パスワードファイルからデータベースを作成

postmap /etc/postfix/smtp-auth-passwd
smtp-auth-passwd.dbというファイルができます。

パスワードファイルを削除

rm -rf /etc/postfix/smtp-auth-passwd

メールサービスの調整を実施

以下のコマンドを実行し、メールサービスを調整します。

/etc/init.d/sendmail stop
chkconfig sendmail off
chkconfig postfix on
/etc/init.d/postfix restart

コマンドの説明は以下のとおりです。

  • sendmailが動作している場合、postfixの起動でこけるため停止します。
  • sendmailが自動起動しないように設定します。
  • postfixが自動起動するように設定します。
  • postfixを起動します。(起動しているときのためにrestartにしています。)

以上でメールサーバー側の準備は終わりです。

DNS逆引き設定

メールサーバーの逆引き設定を実施します。
設定は、DNS管理者に確認の上実施をお願いします。

今回のサーバーがAWSでしたので、参考までにAWSの方法を紹介します。

以下より申請します。
https://aws.amazon.com/forms/ec2-email-limit-rdns-request

申請から、2時間後程度で完了メールがきました。

受信したメールがSOFTFAILになる

当初、postfixの設定で myhostname , mydomain , myorigin の変更が漏れていて、メール送信をするとGmailで受信したメールが迷惑フォルダに割り振られてしまいました。

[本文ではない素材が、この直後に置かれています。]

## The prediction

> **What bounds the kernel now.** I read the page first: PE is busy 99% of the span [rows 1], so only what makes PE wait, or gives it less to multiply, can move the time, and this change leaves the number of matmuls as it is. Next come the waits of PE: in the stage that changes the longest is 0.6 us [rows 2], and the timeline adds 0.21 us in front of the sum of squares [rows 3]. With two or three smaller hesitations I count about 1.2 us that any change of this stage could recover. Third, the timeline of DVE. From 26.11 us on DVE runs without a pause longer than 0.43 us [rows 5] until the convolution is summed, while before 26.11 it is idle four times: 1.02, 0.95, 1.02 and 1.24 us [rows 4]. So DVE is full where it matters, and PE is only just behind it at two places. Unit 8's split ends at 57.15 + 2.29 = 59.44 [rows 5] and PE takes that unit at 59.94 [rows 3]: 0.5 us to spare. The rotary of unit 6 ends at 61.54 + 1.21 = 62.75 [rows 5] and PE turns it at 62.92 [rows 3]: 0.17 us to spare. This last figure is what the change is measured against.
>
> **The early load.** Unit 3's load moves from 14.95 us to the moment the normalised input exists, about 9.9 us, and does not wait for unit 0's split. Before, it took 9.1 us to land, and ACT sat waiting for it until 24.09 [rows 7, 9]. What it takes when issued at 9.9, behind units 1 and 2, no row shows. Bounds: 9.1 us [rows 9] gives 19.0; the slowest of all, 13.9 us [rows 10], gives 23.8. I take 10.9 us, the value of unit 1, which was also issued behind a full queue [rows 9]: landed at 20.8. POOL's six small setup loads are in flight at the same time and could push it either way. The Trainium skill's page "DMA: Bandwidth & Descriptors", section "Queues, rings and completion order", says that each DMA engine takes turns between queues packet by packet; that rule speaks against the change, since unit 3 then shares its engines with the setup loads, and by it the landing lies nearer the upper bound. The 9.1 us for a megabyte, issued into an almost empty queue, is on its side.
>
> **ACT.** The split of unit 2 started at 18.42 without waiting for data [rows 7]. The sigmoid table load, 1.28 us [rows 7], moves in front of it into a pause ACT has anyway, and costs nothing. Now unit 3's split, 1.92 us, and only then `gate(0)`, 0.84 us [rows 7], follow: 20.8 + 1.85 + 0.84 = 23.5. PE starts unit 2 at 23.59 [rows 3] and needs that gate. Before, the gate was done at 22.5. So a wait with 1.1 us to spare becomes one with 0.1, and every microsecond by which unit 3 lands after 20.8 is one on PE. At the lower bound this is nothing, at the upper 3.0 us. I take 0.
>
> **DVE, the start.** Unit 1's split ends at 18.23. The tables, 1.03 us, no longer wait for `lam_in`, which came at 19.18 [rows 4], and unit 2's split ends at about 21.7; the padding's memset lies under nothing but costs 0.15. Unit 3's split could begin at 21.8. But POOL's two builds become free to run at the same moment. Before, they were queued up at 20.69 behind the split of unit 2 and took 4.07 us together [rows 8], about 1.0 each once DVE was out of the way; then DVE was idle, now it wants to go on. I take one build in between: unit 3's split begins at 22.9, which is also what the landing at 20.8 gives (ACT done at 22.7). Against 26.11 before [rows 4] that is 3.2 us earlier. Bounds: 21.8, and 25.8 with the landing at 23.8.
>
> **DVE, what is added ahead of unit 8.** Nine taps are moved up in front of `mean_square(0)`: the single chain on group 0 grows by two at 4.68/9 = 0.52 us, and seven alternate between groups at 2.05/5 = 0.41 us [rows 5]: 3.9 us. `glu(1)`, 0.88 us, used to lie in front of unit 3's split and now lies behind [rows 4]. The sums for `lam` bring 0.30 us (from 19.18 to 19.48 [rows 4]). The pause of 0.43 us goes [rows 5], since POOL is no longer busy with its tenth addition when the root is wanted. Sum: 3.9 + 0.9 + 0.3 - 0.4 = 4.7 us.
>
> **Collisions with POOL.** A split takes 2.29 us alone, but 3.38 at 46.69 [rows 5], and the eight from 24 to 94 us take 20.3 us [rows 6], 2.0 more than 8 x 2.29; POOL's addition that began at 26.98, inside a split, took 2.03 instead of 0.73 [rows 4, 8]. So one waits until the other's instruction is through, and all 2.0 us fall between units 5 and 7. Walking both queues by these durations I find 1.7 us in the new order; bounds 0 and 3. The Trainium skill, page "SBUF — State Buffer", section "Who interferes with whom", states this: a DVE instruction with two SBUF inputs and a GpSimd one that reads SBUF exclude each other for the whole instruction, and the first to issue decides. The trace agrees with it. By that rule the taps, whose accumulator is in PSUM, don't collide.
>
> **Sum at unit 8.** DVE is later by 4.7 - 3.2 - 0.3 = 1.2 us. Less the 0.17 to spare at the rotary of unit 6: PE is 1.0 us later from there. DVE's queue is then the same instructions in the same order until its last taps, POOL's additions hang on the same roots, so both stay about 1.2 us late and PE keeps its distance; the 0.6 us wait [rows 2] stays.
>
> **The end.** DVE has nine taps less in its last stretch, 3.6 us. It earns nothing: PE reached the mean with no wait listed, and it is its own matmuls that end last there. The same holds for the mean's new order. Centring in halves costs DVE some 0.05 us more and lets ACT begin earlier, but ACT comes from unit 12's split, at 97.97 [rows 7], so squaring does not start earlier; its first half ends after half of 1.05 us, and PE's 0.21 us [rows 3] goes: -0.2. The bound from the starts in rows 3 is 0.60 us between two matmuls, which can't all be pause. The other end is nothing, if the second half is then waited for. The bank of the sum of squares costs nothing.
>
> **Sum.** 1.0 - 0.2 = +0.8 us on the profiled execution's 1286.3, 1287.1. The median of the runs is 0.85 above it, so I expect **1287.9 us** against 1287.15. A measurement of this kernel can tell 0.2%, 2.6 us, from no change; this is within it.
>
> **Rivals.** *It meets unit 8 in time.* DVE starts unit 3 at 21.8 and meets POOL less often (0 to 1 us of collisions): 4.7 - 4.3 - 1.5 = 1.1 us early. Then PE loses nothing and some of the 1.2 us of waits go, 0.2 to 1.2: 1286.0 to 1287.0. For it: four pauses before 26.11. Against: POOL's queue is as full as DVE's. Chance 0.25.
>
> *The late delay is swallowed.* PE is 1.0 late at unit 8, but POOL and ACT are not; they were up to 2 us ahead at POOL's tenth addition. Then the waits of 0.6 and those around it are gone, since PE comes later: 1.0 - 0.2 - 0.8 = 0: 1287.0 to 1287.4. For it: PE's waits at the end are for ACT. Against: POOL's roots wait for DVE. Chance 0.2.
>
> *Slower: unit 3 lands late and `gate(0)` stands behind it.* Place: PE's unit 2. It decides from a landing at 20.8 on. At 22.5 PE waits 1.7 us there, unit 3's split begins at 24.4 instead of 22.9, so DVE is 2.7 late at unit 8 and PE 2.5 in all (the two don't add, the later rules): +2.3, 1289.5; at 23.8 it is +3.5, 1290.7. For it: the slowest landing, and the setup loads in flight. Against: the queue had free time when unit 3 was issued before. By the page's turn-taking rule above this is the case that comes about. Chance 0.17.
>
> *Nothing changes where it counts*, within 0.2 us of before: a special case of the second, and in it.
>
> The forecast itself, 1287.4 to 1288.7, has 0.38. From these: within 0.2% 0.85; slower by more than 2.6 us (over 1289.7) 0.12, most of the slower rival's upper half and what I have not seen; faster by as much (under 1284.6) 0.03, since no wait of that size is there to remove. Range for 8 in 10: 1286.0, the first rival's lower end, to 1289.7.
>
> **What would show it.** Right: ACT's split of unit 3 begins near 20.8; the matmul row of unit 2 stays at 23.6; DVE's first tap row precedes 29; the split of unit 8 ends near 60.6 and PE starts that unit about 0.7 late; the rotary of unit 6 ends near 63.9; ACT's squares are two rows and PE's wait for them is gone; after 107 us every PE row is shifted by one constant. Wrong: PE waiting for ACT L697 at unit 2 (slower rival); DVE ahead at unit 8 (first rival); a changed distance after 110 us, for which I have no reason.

原因は、Return-PathのドメインがSPFを指定しているドメインと一致していないためでした。

解決には以下のページを参考にさせていただきました。
GMailにメールするとSPFがsoftfailする -でじうぃき

このメールのヘッダーを確認すると、SPFSOFTFAIL になっていました。


myhostname , mydomain , myorigin の設定を実施したあとにリトライすると迷惑メール判定とならず、SPS チェックも PASS となりました。

あとがき

Gmailと連携したメールリレーは使い勝手のよさから利用されている方も多くいるのではないでしょうか。
Zabbixのような通報サービスと連携等、応用は様々です。

今回の紹介では迷惑メールフォルダに分類されてしまう、という現象にも遭遇したため併せて紹介させていただきました。

皆様の参考になれば幸いです。
それでは次回の記事でお会いしましょう。